[Records drawn from a dataset]

┄┄┄┄┄┄┄┄┄┄┄┄┄┄┄┄┄┄┄┄

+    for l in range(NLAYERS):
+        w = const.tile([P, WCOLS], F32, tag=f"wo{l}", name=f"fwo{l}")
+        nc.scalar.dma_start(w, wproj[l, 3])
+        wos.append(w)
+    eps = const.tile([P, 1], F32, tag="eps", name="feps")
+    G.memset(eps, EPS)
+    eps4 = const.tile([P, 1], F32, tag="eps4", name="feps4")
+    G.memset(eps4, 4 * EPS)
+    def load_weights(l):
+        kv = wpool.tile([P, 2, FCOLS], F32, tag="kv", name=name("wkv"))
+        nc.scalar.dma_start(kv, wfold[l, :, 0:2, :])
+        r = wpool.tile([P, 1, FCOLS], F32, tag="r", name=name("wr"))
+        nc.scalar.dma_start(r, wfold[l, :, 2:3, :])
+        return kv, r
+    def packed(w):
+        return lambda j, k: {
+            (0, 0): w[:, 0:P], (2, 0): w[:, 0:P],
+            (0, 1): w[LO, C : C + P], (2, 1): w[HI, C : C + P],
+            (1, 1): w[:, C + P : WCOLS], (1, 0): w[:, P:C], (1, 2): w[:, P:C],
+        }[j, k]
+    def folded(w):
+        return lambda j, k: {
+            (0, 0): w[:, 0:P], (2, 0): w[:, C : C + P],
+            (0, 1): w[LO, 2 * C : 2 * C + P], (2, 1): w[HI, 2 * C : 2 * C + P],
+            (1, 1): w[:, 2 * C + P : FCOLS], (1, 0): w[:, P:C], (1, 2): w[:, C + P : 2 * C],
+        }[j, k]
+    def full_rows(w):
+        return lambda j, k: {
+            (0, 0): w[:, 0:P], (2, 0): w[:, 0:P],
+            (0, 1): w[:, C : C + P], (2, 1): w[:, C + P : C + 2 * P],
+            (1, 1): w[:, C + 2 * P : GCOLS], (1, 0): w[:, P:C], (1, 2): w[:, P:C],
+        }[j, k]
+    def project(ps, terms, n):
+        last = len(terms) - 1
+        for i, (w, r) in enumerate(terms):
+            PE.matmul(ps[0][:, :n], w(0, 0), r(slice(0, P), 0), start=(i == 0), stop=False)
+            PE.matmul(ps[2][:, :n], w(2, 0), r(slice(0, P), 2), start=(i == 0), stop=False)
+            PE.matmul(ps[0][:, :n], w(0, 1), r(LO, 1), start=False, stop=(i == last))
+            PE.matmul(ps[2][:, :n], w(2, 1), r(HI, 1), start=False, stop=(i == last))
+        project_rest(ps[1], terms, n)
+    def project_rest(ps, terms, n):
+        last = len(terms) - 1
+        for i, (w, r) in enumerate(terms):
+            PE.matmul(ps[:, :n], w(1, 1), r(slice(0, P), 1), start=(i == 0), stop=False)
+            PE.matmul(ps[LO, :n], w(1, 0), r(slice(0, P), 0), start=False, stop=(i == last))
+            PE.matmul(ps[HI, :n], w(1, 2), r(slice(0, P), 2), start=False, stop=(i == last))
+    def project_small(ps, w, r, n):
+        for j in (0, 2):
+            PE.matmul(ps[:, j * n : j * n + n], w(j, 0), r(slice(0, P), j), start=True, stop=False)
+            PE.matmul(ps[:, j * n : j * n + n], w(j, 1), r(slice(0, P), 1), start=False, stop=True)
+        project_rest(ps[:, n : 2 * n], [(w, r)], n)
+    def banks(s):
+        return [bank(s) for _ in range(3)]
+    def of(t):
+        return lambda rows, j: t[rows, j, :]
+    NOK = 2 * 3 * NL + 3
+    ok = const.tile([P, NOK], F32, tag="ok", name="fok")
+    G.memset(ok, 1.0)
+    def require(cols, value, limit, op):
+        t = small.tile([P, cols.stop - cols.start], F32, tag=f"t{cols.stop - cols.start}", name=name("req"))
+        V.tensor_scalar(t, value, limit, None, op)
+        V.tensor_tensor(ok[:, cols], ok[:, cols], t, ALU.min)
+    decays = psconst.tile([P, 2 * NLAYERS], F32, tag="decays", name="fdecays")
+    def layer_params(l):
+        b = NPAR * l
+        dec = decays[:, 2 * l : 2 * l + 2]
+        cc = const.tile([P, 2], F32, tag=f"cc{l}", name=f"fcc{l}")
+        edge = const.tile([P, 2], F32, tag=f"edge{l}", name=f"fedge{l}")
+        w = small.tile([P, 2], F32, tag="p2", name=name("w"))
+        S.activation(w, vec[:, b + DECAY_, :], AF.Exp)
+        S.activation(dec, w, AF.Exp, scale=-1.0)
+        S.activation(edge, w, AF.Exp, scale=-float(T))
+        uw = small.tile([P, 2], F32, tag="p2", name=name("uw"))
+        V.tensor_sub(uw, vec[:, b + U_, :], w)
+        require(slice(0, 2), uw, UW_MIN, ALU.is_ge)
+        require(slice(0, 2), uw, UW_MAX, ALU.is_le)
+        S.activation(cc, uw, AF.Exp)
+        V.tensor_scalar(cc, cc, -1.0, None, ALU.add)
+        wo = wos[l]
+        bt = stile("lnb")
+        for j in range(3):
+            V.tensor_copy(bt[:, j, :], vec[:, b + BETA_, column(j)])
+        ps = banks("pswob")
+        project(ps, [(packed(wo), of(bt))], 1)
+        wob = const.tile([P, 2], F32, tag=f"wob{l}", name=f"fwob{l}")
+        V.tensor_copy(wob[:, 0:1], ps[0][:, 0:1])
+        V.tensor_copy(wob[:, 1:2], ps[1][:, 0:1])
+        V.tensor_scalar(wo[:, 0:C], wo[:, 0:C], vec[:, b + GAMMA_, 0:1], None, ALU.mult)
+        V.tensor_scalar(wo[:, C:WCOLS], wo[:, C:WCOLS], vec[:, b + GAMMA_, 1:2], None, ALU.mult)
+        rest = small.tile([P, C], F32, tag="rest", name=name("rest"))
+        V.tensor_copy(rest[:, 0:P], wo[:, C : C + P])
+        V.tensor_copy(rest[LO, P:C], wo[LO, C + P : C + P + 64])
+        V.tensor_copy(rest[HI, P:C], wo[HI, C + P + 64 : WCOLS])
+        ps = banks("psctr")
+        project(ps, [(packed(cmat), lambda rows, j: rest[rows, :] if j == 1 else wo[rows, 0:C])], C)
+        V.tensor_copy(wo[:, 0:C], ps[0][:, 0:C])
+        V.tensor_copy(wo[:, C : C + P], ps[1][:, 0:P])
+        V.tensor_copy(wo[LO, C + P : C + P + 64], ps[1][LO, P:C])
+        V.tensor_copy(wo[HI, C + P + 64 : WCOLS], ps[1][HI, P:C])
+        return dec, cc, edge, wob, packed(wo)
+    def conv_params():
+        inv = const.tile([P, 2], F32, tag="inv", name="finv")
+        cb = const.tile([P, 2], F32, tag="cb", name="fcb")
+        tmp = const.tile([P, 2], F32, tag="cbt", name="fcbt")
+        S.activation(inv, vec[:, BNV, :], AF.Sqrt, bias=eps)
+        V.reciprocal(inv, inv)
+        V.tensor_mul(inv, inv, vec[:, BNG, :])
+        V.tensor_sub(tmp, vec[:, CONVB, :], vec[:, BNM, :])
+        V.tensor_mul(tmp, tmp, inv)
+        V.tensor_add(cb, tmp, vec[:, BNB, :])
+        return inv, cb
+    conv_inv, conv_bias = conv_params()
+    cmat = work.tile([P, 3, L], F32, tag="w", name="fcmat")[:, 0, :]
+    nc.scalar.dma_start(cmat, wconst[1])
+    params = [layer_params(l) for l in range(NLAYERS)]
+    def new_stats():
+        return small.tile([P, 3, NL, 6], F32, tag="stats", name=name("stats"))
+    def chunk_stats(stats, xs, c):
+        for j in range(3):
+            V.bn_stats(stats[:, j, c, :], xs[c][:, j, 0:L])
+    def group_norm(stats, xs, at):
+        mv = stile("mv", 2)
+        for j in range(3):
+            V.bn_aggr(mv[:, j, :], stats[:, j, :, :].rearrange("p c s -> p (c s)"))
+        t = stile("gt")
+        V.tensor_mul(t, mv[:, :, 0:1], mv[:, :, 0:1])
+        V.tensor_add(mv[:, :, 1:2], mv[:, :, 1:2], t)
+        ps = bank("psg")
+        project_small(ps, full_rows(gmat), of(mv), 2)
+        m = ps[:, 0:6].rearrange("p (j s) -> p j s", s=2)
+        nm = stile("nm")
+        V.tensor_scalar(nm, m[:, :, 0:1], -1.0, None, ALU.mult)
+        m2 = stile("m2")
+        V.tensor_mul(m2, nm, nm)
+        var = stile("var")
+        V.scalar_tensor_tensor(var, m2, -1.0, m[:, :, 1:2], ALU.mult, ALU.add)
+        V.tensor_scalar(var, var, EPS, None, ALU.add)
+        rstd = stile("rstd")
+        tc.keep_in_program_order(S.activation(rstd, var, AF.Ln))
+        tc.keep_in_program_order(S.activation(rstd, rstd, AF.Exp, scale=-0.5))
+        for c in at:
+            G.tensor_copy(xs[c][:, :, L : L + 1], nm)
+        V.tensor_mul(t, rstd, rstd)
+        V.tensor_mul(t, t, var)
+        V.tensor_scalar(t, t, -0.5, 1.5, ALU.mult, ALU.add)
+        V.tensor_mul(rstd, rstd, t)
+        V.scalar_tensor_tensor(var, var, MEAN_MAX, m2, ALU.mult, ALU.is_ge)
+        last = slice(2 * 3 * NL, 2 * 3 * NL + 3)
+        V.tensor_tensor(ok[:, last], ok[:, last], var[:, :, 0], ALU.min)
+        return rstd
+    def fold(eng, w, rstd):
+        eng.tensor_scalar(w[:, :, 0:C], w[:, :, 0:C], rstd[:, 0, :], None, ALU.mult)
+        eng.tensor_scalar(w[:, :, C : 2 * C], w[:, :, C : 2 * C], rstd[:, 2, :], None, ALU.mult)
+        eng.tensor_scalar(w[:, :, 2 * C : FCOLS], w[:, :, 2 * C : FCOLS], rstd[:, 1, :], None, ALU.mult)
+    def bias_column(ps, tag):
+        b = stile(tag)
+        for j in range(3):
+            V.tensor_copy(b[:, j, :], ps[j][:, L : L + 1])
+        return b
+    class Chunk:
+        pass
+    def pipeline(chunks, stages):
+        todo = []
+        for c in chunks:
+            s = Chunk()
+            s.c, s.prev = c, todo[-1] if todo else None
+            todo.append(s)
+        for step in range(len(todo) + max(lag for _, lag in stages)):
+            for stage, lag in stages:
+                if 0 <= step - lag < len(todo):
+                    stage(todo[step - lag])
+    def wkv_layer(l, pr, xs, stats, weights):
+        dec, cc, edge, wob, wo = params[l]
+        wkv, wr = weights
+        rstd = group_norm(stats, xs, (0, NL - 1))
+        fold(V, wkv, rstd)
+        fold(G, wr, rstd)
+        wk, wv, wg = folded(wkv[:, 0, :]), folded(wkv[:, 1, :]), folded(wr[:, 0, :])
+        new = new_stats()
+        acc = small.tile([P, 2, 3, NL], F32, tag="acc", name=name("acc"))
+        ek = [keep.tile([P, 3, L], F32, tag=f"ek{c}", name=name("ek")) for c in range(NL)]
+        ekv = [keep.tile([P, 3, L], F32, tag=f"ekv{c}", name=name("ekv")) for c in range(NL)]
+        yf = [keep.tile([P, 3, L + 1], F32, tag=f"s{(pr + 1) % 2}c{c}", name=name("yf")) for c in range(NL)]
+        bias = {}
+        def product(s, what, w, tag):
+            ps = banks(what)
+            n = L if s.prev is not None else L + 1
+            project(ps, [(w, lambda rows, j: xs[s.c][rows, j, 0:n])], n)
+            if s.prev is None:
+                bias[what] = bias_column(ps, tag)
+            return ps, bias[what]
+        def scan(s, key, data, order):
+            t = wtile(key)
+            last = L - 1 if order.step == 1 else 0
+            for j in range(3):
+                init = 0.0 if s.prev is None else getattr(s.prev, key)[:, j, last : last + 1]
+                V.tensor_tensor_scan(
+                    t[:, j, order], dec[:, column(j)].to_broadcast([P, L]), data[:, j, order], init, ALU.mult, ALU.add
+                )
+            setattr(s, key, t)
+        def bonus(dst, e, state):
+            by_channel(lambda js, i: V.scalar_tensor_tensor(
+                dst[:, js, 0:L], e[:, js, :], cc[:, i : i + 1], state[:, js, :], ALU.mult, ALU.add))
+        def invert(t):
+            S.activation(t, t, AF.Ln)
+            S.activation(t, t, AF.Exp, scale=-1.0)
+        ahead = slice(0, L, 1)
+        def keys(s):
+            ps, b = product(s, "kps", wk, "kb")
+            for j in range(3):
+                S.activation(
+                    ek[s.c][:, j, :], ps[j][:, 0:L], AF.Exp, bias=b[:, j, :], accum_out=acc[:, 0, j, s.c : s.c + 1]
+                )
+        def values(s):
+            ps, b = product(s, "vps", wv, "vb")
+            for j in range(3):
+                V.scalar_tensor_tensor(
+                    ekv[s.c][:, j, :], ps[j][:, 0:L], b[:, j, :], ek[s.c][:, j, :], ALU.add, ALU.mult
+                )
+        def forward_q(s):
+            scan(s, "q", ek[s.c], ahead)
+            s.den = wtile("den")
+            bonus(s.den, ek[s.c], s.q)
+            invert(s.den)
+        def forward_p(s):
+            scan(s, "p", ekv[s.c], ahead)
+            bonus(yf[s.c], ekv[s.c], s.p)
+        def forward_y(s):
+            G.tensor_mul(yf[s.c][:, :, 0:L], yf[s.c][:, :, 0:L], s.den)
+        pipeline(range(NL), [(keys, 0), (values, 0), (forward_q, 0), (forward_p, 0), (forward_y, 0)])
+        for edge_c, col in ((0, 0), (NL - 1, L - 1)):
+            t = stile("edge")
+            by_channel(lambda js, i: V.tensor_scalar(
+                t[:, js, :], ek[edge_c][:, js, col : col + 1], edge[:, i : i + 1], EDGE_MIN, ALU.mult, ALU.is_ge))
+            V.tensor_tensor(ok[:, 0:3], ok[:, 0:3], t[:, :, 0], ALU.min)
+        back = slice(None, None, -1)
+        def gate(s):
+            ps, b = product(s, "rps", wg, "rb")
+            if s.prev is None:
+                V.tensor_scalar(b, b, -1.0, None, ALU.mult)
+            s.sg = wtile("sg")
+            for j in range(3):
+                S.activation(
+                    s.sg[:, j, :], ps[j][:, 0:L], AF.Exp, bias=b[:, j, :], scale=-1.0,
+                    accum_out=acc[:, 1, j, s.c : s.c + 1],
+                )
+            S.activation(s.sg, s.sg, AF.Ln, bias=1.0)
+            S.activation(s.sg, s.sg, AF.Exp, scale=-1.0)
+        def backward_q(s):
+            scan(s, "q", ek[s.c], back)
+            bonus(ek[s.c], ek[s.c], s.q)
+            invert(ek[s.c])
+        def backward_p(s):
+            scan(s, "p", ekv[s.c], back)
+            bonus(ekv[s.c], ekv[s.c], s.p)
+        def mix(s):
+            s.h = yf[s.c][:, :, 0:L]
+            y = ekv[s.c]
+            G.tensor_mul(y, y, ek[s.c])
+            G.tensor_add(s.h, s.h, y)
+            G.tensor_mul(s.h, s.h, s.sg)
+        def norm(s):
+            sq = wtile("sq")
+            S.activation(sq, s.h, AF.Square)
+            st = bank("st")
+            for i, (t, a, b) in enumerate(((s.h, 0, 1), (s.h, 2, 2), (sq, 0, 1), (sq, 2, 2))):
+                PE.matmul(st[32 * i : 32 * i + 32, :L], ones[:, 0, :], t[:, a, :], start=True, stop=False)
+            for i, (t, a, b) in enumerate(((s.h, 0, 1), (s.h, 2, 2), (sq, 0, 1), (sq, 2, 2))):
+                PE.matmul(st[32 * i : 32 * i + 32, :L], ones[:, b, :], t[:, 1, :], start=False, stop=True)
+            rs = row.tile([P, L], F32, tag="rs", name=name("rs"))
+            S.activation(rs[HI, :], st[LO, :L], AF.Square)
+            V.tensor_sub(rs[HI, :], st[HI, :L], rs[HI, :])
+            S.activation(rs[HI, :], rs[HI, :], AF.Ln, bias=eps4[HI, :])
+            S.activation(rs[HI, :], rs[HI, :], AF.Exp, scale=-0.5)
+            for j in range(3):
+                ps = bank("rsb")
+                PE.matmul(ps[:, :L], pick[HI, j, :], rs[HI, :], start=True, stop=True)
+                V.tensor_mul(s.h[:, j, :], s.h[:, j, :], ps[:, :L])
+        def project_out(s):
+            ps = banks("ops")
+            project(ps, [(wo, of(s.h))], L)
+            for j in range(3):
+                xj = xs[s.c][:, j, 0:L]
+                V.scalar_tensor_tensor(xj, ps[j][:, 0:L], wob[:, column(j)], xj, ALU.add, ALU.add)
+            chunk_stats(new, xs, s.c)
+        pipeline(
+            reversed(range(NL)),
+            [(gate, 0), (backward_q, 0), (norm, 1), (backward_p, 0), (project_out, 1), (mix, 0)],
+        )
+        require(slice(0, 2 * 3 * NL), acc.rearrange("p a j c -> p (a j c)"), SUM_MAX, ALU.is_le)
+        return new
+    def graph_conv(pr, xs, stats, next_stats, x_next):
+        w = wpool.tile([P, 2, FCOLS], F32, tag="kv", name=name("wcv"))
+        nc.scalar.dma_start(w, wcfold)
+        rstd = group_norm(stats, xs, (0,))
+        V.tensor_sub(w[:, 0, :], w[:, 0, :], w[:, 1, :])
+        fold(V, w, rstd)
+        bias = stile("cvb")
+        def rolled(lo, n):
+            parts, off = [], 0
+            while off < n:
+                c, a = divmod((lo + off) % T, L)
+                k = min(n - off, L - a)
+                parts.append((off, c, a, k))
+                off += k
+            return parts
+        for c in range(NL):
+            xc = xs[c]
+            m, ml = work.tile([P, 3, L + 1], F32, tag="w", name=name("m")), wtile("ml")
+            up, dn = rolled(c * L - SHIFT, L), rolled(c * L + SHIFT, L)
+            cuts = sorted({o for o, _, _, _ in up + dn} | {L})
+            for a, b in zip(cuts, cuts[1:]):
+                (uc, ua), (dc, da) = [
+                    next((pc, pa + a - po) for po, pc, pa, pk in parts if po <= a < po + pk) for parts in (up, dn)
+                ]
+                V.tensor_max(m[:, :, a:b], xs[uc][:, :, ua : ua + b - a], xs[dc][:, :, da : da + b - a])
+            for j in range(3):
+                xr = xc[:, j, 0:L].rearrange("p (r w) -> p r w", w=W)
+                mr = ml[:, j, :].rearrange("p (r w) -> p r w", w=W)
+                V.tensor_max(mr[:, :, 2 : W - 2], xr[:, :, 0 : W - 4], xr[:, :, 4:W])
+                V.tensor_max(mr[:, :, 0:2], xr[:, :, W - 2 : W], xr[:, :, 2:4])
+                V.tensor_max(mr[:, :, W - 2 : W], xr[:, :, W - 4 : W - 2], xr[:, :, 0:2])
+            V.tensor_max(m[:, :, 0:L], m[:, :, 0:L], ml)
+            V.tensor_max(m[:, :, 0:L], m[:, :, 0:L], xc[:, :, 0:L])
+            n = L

┄┄┄┄┄┄┄┄┄┄┄┄┄┄┄┄┄┄┄┄

◆ **Work to be completed**:
Write out, from the lines above, only those from the line with "0), (forward_y, 0)])" to the line with "s.sg, AF.Ln, bias=1.0)", exactly as given, including the first and the last.

◆ **Response to the exercise**:
+        pipeline(range(NL), [(keys, 0), (values, 0), (forward_q, 0), (forward_p, 0), (forward_y, 0)])
+        for edge_c, col in ((0, 0), (NL - 1, L - 1)):
+            t = stile("edge")
+            by_channel(lambda js, i: V.tensor_scalar(
+                t[:, js, :], ek[edge_c][:, js, col : col + 1], edge[:, i : i + 1], EDGE_MIN, ALU.mult, ALU.is_ge))
+            V.tensor_tensor(ok[:, 0:3], ok[:, 0:3], t[:, :, 0], ALU.min)
+        back = slice(None, None, -1)
+        def gate(s):
+            ps, b = product(s, "rps", wg, "rb")
+            if s.prev is None:
+                V.tensor_scalar(b, b, -1.0, None, ALU.mult)
+            s.sg = wtile("sg")
+            for j in range(3):
+                S.activation(
+                    s.sg[:, j, :], ps[j][:, 0:L], AF.Exp, bias=b[:, j, :], scale=-1.0,
+                    accum_out=acc[:, 1, j, s.c : s.c + 1],
+                )
+            S.activation(s.sg, s.sg, AF.Ln, bias=1.0)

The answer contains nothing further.